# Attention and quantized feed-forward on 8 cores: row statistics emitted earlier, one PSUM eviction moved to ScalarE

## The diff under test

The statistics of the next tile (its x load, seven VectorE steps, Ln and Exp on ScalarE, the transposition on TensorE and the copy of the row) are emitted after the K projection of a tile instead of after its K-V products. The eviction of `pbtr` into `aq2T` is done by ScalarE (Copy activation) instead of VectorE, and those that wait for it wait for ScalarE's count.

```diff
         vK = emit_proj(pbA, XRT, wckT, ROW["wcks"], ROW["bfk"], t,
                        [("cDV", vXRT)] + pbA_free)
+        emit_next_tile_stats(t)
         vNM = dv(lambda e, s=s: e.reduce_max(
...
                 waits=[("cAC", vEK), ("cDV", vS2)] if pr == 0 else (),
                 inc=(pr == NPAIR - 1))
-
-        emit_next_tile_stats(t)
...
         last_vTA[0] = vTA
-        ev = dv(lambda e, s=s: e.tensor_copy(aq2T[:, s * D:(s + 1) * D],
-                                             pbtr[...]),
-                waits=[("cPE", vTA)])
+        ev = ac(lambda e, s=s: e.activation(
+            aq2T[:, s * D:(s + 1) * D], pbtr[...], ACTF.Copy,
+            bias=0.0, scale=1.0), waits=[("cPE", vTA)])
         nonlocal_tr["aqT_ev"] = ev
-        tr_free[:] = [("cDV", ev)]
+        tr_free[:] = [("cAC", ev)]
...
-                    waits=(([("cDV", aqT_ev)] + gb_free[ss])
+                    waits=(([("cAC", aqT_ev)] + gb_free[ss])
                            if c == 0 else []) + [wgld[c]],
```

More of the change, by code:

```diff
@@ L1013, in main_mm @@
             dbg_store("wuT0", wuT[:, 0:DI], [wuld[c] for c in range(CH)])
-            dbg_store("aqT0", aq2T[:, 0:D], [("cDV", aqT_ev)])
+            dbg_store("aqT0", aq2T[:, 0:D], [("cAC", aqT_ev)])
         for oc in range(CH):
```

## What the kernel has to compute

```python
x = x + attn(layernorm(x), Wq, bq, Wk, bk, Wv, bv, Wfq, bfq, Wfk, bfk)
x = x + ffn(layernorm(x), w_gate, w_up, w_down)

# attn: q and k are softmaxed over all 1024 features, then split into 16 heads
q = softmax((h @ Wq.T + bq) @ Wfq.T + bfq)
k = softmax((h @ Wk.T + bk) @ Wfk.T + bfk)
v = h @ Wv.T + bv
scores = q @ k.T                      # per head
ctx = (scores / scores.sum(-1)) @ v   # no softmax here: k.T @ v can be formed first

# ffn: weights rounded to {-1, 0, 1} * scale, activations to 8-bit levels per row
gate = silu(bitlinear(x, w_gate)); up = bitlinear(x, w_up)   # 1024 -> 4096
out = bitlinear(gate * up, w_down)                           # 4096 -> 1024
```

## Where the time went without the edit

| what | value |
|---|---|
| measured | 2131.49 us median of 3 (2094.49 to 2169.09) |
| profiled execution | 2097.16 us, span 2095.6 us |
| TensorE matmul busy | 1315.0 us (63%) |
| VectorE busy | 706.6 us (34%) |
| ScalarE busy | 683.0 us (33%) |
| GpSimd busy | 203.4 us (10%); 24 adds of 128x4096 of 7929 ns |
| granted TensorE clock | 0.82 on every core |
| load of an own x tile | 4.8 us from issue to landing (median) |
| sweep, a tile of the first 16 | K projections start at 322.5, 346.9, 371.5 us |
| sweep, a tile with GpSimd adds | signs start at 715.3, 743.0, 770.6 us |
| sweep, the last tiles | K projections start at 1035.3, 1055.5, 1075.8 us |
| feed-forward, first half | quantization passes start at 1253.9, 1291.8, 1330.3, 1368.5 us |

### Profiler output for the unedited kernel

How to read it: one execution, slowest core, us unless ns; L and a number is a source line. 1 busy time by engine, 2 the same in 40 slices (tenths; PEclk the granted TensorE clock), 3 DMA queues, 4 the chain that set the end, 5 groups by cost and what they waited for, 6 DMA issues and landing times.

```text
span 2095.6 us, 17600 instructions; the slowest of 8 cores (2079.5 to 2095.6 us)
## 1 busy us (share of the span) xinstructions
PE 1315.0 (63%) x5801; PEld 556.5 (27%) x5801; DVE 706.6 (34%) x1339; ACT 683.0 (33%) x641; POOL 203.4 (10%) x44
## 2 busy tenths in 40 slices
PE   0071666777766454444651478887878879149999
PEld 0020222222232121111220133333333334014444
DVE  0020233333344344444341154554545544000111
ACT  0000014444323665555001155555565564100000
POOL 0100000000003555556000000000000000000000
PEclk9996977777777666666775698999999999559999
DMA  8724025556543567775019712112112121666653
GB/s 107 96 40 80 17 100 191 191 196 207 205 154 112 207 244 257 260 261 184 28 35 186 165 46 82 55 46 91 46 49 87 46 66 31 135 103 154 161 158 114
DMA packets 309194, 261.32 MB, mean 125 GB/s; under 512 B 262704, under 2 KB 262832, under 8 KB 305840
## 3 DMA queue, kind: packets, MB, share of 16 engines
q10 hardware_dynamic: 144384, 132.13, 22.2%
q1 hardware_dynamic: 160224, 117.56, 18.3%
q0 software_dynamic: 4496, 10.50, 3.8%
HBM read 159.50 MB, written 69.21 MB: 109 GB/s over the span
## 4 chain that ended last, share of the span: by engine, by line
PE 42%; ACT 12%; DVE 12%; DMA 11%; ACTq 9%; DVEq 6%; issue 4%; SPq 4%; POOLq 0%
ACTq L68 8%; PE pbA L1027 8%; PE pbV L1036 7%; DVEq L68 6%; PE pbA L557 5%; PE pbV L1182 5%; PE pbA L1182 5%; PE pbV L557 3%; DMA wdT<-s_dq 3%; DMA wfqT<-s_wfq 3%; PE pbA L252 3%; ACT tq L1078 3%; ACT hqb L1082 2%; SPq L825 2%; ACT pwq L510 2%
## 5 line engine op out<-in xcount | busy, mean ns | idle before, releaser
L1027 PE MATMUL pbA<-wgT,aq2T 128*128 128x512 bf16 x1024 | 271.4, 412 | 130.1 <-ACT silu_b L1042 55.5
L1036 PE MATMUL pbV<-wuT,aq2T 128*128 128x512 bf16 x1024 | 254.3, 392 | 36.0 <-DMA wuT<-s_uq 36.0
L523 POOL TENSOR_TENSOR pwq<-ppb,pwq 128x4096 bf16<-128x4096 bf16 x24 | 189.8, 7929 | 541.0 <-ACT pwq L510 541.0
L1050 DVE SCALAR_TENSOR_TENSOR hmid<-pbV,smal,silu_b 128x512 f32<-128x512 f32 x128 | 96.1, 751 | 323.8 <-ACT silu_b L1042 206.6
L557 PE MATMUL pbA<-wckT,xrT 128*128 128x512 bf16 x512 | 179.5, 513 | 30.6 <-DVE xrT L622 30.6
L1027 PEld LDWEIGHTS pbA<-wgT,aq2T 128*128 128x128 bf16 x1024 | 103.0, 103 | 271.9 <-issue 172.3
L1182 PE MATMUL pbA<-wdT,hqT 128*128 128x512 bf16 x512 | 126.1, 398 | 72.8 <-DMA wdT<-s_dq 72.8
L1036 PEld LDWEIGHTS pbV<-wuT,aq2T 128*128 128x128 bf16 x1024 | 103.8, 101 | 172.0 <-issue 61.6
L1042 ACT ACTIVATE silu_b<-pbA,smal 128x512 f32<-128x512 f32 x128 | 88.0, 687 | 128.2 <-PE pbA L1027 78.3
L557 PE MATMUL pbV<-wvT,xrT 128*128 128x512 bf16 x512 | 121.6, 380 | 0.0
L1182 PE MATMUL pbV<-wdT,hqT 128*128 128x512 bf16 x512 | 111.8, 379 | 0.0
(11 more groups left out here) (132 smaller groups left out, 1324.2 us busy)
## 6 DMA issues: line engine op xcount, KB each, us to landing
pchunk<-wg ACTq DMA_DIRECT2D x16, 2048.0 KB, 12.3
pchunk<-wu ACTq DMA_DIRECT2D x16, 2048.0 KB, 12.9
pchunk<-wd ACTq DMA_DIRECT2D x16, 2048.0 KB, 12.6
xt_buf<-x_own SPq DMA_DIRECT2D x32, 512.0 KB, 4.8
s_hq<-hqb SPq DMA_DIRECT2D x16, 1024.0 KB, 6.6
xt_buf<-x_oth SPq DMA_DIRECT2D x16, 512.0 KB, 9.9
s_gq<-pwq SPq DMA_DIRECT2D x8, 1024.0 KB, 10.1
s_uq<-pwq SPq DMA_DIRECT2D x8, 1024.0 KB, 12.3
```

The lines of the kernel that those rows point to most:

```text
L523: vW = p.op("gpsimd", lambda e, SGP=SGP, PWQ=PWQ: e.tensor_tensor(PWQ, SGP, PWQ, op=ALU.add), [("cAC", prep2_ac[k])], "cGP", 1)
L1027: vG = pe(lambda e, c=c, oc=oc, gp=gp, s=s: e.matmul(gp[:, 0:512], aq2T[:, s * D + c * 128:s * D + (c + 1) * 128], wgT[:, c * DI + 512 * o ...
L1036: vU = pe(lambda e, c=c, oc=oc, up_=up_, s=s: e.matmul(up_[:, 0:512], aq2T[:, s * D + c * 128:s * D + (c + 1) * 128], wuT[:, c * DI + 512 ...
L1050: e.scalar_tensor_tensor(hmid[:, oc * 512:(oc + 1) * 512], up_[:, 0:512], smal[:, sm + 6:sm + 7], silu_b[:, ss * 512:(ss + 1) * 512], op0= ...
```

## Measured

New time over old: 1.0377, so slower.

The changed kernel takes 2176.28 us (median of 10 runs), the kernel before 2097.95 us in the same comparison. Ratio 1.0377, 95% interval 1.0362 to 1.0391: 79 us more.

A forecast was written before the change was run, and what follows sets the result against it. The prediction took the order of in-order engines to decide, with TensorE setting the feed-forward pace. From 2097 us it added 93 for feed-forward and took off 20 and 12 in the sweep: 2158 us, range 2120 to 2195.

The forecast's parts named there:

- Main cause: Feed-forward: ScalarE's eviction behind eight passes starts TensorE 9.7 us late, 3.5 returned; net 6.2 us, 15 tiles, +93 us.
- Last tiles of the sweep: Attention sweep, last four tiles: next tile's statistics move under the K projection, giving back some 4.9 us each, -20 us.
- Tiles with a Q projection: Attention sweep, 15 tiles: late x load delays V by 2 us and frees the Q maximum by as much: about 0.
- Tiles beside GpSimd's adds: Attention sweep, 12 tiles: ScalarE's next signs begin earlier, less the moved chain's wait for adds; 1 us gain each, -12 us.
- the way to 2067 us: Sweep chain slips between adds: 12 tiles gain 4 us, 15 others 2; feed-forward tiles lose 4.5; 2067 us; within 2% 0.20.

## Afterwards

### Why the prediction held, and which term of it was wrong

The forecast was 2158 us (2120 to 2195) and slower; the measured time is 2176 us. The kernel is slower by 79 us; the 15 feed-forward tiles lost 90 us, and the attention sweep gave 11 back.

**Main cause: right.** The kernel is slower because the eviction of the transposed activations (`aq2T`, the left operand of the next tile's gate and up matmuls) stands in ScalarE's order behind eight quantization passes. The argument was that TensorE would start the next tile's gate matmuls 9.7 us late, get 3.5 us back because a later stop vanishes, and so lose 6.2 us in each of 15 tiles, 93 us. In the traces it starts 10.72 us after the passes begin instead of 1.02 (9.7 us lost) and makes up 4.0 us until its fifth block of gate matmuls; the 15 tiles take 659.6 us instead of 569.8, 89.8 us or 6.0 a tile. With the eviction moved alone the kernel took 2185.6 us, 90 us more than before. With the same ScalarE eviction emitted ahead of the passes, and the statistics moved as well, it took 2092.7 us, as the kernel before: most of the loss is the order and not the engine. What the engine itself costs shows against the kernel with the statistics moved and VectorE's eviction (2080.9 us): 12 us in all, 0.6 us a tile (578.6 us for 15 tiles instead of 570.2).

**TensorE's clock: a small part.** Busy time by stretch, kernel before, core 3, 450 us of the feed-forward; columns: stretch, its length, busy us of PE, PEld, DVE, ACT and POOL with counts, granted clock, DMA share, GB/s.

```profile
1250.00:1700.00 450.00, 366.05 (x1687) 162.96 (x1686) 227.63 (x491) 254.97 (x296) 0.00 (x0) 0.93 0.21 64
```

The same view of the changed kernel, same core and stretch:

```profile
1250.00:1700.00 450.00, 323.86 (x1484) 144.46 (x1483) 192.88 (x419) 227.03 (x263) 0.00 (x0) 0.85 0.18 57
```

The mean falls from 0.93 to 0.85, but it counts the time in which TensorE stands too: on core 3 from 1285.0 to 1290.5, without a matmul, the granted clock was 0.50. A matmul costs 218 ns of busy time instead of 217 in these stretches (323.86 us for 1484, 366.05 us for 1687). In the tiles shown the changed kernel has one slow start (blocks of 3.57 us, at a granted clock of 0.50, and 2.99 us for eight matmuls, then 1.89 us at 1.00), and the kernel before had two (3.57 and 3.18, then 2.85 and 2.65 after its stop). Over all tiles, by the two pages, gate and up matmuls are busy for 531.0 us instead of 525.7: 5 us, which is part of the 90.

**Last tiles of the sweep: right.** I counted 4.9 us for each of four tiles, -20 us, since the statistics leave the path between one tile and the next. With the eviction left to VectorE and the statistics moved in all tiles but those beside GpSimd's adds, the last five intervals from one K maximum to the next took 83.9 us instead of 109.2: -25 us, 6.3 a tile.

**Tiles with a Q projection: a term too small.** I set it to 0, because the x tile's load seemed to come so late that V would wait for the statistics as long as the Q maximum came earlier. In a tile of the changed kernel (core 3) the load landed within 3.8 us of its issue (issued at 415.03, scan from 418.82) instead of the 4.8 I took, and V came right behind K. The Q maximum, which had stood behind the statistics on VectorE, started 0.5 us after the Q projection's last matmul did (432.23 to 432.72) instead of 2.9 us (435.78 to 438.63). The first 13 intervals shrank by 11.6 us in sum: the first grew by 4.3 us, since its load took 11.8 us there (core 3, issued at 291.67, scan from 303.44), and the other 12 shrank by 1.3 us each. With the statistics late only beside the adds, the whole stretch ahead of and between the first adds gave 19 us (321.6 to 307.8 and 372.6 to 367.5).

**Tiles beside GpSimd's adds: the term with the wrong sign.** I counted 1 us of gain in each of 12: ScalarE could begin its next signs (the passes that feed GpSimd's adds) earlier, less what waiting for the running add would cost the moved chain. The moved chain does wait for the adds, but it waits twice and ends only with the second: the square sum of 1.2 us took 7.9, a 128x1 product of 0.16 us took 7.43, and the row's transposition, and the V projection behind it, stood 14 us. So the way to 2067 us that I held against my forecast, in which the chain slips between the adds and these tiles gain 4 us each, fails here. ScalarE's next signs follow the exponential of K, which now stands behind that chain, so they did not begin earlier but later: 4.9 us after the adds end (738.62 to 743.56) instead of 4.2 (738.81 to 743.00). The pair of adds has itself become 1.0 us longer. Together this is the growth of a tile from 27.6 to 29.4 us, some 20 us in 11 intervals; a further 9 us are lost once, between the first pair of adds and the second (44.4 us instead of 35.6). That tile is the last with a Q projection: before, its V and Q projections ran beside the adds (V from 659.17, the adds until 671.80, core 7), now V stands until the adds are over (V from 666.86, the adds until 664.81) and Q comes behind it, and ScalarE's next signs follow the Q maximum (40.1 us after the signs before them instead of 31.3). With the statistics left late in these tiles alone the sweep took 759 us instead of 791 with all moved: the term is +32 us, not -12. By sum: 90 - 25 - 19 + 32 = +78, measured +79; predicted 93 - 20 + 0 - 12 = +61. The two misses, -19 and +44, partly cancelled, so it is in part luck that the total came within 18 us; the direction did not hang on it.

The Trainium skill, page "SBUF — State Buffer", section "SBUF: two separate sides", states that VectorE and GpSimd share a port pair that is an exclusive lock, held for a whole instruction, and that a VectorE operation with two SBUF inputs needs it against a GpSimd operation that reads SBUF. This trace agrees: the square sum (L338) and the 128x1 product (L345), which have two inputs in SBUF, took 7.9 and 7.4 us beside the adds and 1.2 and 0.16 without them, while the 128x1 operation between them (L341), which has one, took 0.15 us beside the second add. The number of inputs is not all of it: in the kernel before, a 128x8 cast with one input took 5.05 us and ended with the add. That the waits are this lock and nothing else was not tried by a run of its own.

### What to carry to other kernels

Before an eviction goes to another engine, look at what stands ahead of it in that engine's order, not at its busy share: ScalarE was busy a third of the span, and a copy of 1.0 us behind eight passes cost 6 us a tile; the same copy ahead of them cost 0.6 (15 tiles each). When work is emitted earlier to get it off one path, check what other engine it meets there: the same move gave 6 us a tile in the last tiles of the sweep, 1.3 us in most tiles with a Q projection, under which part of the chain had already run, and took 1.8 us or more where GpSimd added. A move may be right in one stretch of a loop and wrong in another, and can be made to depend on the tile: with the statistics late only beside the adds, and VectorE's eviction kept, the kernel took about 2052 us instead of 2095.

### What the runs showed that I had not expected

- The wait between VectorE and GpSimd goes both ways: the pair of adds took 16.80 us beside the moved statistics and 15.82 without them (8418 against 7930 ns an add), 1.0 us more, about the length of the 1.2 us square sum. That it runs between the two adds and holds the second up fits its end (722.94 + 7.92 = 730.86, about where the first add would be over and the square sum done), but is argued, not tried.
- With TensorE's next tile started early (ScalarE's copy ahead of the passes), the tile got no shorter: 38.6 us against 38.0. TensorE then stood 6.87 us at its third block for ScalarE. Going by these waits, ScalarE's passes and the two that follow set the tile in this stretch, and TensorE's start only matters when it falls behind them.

Problem details: Everything from the first line of the records above through the line containing "The statistics of" should be restated word for word; leave out all other lines.

Task solution:
# Attention and quantized feed-forward on 8 cores: row statistics emitted earlier, one PSUM eviction moved to ScalarE

## The diff under test

The statistics of the next tile (its x load, seven VectorE steps, Ln and Exp on ScalarE, the transposition on TensorE and the copy of the row) are emitted after the K projection of a tile instead of after its K-V products. The eviction of `pbtr` into `aq2T` is done by ScalarE (Copy activation) instead of VectorE, and those that wait for it wait for ScalarE's count.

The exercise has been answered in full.